Inflationsausgleichsprämie als Verhandlungsinstrument

Neue Handlungsoptionen hat der Gesetzgeber mit dem Instrument der Inflationsausgleichsprämie geschaffen. Zusätzliche Zahlungen an die Beschäftigten sind demnach bis zu einer Höhe von 3.000 Euro von der Steuer und den Sozialversicherungsabgaben befreit – bis zum 31. Dezember 2024. Der Tarifabschluss der chemisch-pharmazeutischen Industrie veranschaulicht die Spielräume: Die Löhne und Gehälter steigen in zwei Stufen um insgesamt 6,5 Prozent – ab Januar 2023 um 3,25 Prozent, 2024 nochmal um 3,25 Prozent.

Dass die Gehaltssteigerungen eher mäßig ausgefallen sind, ist sicherlich der Inflationsausgleichsprämie zu verdanken. Die 3.000 Euro sollen in zwei Tranchen 2023 und 2024 fließen. Das Learning für Unternehmen: Man muss nicht das ganze Pulver gleich verschießen. Eine Auszahlung in Etappen reduziert das Risiko. Auch in der Metall- und Elektroindustrie einigte man sich dank Inflationsausgleichsprämie auf mäßige Gehaltssteigerungen von 8,5 Prozent in zwei Schritten über die nächsten Jahre. Arbeitgeber können hier wählen, wann die Inflationsausgleichsprämie von insgesamt 3.000 Euro zur Auszahlung kommt.

Gesundheitszustand der Organisation berücksichtigen

Ein weiterer Aspekt des Chemie-Tarifabschlusses: Die Gehaltserhöhungen können Betriebe um zwei Monate verschieben, falls sie rote Zahlen schreiben. Und mit Betriebsratsvereinbarung kann die Zahlung sogar drei Monate später kommen. Das ist auch eine Überlegung für außertarifliche Unternehmen: Gehaltssteigerungen vom Gesundheitszustand der Organisation abhängig machen.

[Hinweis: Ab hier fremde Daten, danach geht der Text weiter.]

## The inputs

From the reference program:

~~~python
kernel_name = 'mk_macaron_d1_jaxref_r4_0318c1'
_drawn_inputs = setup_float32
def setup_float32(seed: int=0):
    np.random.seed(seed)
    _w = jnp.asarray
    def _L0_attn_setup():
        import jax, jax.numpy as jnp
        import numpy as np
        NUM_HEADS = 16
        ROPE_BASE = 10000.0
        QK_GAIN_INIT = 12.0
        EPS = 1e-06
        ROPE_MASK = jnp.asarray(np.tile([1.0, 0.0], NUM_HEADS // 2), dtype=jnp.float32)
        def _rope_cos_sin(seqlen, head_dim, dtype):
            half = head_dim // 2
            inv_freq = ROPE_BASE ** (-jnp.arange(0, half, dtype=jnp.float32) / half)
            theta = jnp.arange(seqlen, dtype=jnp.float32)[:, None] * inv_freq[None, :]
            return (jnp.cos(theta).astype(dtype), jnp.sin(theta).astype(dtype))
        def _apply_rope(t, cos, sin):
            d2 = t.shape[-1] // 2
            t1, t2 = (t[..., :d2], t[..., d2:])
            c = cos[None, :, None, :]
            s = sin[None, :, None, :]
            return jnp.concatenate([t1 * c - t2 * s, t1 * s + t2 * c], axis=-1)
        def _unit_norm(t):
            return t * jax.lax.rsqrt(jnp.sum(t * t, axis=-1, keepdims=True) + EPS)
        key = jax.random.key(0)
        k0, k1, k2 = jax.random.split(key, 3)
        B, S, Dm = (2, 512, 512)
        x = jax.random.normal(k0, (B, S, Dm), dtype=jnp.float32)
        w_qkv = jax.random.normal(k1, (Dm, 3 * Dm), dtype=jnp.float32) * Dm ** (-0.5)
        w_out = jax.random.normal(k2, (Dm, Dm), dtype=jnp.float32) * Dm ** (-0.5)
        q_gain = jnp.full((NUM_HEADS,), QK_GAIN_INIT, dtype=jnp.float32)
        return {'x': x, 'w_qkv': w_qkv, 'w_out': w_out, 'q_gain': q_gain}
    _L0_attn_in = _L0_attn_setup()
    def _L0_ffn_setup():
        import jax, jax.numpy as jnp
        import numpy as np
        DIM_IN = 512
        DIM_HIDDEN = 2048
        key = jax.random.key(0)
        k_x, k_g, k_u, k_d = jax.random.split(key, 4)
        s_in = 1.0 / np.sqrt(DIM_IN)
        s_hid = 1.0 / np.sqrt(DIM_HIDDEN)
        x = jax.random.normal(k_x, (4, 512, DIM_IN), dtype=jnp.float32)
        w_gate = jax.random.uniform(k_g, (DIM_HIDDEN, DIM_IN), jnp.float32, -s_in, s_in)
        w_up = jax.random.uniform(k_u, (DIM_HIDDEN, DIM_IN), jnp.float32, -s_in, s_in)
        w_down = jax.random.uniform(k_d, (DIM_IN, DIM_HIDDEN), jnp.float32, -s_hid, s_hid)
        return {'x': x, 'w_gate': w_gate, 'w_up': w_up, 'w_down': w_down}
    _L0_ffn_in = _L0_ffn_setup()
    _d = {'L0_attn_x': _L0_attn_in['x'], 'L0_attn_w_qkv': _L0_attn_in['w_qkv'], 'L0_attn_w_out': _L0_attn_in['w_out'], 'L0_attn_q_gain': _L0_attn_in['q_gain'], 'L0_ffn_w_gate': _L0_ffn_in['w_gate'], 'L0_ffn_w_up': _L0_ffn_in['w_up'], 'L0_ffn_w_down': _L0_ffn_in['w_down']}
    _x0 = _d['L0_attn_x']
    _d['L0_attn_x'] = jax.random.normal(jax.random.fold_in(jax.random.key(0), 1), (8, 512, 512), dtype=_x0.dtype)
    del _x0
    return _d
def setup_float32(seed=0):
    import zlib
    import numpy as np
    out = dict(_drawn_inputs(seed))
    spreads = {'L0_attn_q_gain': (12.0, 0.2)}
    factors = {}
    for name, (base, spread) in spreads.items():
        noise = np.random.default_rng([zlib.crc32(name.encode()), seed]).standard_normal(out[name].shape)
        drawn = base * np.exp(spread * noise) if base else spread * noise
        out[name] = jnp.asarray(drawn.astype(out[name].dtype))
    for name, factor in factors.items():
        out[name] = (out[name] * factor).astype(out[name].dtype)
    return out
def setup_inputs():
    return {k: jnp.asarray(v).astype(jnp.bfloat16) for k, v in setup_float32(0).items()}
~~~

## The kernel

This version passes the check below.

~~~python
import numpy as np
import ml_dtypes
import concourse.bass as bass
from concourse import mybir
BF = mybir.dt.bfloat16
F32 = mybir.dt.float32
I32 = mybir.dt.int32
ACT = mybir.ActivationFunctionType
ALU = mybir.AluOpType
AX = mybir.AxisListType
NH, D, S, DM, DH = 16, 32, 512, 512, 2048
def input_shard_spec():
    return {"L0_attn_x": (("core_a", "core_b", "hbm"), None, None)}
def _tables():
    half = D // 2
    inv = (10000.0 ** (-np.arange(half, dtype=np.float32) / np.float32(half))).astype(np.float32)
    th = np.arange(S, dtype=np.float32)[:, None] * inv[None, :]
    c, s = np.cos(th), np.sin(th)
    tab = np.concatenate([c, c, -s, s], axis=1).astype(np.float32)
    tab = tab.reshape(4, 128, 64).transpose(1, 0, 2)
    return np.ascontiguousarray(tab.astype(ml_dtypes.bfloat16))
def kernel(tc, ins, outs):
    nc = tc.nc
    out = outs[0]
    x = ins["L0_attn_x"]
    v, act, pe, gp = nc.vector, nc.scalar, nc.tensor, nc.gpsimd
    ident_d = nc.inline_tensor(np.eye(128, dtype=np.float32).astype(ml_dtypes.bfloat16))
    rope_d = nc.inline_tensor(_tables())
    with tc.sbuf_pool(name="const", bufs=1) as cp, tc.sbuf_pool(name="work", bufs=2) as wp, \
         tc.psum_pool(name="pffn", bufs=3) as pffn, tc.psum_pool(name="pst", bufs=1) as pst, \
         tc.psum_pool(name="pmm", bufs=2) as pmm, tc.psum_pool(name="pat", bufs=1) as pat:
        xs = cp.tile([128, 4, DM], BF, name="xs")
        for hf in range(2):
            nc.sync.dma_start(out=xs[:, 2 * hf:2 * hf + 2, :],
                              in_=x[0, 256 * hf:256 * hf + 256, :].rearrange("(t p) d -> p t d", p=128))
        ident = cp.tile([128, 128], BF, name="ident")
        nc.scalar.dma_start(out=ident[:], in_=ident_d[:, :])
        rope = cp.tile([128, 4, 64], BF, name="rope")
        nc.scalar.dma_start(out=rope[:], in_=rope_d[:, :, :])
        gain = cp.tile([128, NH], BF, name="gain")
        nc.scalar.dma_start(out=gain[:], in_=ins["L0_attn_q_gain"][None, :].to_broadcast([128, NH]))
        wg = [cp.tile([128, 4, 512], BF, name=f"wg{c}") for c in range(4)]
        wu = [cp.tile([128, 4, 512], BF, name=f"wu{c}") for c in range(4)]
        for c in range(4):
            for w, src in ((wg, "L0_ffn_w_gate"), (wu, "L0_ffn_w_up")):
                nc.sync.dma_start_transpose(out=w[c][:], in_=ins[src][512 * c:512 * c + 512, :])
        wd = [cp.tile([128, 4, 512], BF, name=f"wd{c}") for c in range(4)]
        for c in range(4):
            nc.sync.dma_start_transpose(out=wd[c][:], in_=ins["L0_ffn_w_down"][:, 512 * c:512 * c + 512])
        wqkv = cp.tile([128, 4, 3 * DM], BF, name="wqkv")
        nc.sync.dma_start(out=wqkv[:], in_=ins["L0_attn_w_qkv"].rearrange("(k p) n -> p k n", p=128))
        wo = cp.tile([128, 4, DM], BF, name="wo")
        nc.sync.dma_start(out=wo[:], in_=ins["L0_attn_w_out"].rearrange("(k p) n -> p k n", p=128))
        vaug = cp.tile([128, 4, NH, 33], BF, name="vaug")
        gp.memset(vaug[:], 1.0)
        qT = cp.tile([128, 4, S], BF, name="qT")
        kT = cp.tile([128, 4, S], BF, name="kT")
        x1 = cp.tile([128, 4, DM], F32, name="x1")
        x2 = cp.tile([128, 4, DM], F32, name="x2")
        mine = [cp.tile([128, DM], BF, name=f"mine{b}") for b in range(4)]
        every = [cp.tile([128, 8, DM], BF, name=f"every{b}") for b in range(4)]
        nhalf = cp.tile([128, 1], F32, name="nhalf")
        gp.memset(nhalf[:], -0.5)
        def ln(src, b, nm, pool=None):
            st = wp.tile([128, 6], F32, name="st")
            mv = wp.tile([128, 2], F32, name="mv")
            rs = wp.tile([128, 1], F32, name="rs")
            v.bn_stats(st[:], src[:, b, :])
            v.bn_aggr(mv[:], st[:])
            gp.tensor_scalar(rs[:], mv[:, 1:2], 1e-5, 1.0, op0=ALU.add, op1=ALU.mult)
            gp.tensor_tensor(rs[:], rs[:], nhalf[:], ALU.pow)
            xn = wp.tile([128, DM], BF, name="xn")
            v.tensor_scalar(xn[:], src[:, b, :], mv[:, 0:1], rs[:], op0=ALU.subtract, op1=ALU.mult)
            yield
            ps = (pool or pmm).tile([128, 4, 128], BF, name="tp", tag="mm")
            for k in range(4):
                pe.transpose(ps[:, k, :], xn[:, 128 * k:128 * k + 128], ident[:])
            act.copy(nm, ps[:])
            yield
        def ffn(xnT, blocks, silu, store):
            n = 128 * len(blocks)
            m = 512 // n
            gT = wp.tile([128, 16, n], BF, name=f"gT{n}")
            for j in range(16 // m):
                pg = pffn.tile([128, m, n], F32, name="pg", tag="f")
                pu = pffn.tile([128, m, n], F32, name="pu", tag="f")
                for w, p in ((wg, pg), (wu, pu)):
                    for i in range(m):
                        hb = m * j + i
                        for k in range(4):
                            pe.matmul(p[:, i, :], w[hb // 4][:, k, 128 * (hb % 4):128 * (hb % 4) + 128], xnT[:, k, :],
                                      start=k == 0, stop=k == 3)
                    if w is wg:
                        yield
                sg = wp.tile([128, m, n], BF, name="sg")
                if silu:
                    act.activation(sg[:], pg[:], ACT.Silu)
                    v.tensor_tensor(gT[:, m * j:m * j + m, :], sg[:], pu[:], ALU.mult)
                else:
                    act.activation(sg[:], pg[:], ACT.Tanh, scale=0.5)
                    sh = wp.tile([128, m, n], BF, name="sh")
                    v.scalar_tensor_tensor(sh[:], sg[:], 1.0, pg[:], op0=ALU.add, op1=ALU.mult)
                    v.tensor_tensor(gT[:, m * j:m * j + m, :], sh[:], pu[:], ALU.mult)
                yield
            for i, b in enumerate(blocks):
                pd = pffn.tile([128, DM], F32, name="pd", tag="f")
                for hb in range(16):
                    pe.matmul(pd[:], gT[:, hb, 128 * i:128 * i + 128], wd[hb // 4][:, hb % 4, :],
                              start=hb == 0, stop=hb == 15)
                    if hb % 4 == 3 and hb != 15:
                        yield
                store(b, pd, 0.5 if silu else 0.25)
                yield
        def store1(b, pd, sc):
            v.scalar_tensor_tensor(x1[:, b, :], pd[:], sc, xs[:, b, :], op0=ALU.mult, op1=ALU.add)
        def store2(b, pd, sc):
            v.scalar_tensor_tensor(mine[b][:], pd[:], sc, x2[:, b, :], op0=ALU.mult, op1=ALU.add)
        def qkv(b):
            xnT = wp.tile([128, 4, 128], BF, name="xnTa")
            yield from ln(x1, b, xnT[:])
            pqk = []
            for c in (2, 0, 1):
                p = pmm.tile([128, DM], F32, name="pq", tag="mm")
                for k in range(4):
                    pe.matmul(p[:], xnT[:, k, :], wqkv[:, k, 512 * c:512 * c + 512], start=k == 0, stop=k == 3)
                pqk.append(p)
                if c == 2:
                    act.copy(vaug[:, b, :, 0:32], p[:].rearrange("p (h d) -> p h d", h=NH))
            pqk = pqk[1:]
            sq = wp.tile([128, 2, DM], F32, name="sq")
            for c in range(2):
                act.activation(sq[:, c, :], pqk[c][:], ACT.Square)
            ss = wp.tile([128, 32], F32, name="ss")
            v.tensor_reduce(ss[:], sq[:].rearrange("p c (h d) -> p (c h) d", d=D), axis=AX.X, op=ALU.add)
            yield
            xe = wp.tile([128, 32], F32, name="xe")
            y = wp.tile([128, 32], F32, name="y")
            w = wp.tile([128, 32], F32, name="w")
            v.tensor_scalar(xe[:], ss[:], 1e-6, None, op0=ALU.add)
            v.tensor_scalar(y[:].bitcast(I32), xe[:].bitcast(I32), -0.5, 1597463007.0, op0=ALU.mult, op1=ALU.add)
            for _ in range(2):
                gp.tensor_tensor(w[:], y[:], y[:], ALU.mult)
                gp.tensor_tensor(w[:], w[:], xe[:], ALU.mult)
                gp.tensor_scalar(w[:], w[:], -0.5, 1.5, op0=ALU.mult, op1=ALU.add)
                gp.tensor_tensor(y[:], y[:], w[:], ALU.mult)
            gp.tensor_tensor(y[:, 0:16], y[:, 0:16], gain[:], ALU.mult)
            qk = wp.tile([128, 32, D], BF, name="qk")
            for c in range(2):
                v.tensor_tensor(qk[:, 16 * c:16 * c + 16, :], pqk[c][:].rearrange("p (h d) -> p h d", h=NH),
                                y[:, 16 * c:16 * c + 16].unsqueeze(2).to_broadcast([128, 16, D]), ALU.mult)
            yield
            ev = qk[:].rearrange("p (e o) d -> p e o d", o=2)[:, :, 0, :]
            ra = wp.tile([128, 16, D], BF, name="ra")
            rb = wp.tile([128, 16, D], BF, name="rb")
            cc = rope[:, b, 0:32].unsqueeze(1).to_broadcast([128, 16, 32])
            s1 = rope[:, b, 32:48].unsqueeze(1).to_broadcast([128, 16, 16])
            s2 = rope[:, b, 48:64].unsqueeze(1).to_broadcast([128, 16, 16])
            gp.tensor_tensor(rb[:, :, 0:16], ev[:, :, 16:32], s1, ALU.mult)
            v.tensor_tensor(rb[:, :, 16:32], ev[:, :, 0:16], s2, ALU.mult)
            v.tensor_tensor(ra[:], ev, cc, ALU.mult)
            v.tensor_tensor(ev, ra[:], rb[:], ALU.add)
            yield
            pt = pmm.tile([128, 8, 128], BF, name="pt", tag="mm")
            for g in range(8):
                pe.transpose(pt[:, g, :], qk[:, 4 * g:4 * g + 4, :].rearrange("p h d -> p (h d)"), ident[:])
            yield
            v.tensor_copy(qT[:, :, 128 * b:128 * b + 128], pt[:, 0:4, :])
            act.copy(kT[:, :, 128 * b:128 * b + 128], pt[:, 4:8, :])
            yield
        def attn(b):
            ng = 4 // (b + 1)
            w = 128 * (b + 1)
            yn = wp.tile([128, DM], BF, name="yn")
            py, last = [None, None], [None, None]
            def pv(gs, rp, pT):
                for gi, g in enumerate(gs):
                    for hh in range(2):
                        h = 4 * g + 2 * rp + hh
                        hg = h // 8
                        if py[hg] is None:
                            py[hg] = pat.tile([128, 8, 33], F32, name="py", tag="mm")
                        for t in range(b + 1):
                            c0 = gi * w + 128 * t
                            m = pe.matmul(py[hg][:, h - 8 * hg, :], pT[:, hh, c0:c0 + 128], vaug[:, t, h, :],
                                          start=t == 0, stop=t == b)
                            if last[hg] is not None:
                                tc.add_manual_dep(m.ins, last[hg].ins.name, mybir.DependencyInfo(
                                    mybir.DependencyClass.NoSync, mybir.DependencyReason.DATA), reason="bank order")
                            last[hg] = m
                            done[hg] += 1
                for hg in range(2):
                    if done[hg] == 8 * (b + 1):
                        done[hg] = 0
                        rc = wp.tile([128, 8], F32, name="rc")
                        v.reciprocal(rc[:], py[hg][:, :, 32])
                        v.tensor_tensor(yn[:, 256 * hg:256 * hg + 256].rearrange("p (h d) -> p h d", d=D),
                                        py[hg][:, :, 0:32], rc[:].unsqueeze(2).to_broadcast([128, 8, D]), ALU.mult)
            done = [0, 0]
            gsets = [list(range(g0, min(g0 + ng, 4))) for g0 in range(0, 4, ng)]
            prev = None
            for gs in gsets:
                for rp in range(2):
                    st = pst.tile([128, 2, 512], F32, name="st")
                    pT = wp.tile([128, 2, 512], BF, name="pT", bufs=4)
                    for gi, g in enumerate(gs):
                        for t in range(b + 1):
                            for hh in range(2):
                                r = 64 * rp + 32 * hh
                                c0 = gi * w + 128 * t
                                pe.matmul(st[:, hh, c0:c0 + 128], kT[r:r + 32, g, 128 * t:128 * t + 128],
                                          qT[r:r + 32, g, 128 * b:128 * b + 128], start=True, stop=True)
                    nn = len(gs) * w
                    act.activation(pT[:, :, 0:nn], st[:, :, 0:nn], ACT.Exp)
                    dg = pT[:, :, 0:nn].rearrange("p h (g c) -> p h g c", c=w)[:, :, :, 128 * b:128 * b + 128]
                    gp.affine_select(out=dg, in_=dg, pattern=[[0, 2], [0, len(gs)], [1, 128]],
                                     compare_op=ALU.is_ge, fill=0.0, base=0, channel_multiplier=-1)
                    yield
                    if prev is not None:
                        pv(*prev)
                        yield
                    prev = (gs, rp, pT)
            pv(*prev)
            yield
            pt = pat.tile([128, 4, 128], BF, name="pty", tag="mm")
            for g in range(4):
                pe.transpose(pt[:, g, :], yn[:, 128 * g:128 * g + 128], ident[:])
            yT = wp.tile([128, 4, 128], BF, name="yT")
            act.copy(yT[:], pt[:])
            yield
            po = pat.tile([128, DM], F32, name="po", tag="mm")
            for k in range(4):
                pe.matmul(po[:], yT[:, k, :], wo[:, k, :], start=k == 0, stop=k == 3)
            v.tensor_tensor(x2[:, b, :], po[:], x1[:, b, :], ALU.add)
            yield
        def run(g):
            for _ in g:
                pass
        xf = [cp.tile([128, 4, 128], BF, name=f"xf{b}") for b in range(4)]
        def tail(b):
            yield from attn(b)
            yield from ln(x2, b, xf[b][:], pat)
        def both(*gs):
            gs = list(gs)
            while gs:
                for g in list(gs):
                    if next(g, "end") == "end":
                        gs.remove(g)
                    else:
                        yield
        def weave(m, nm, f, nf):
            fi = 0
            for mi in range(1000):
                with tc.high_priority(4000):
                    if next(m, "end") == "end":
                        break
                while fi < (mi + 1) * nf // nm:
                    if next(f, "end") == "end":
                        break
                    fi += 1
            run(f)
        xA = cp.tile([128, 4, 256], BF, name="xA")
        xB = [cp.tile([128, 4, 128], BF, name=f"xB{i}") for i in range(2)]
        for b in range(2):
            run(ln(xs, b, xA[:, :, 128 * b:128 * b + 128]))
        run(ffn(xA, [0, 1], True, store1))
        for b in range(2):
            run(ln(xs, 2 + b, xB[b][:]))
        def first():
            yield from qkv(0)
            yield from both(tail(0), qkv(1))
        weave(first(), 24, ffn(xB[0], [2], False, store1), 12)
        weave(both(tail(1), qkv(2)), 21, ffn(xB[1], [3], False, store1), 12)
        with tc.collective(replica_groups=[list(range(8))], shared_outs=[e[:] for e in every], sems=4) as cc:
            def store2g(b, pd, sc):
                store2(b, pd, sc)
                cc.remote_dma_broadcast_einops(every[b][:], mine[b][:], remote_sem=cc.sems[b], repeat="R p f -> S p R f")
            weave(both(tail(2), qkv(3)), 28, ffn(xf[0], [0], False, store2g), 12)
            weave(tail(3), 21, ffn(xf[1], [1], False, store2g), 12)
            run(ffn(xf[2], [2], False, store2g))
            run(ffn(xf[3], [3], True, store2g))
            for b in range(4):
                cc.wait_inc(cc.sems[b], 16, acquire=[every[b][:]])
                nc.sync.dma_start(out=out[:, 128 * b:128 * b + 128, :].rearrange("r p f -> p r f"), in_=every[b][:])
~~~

Doch Vergütung ist ein Kommunikationsthema und hier liegt meist der Hund begraben: Mitarbeitende wissen und verstehen nicht, wo Unternehmen wirtschaftlich wirklich stehen. Das gilt auch für viele "alternative" Vergütungsbestandteile wie flexible Arbeitszeiten, Hybrid Work, Betriebliche Altersvorsorge oder Mitarbeitendenbeteiligung, die mit der Inflation Aufwind erleben. Beschäftigte können meist nicht einschätzen, was diese Benefits wert sind. Sie sehen vor allem die Summe auf ihrem Lohnzettel. Auch bei der Inflationsausgleichsprämie gibt es Erklärungsbedarf, wenn Mitarbeitende sie wirklich als Gehaltsplus und nicht als einmalige Sonderzahlung verstehen sollen.

Lohnverhandlungen: Von New Pay lernen

In Sachen Kommunikation ist also viel Luft nach oben. Aber bei unteren Lohngruppen nützt jegliche Erklärungslyrik wenig. Menschen mit niedrigem Einkommen leiden besonders unter dem Preisanstieg. Wer Mindestlohn bezieht, erhält zwar seit Oktober 12 Euro Gehalt pro Stunde. Was Anfang des Jahres noch passabel erschien, erweist sich nun als Existenzfrage. Wer am unteren Ende der Lohnkette steht, kauft sowieso die günstigen Produkte – da gibt es keinen Puffer. Deshalb ist die übliche Praxis von Lohnverhandlungen ein Problem: Die prozentuale Anhebung des Gehalts über alle Lohngruppen hinweg gilt als gesetzt. Dadurch öffnet sich die Gehaltsschere weiter, die Gering-Verdienenden werden abgehängt – ein Pulverfass in politischen Krisenzeiten.

Wie das anders laufen könnte, zeigen einige Unternehmen der "New-Pay-Szene". Sie erhöhen beispielsweise das Gehalt um einen Festbetrag in gleicher Höhe für alle Beschäftigten – egal, wie hoch ihr Grundgehalt ist. Oder staffeln das Gehaltsplus: Das untere Einkommensdrittel bekommt deutlich mehr als die Mitte und das einkommensstärkste Drittel. So ist die Inflation auch eine Chance: Ordentliche Lohnerhöhungen sind gut, wenn sie die bekommen, die sie am nötigsten brauchen.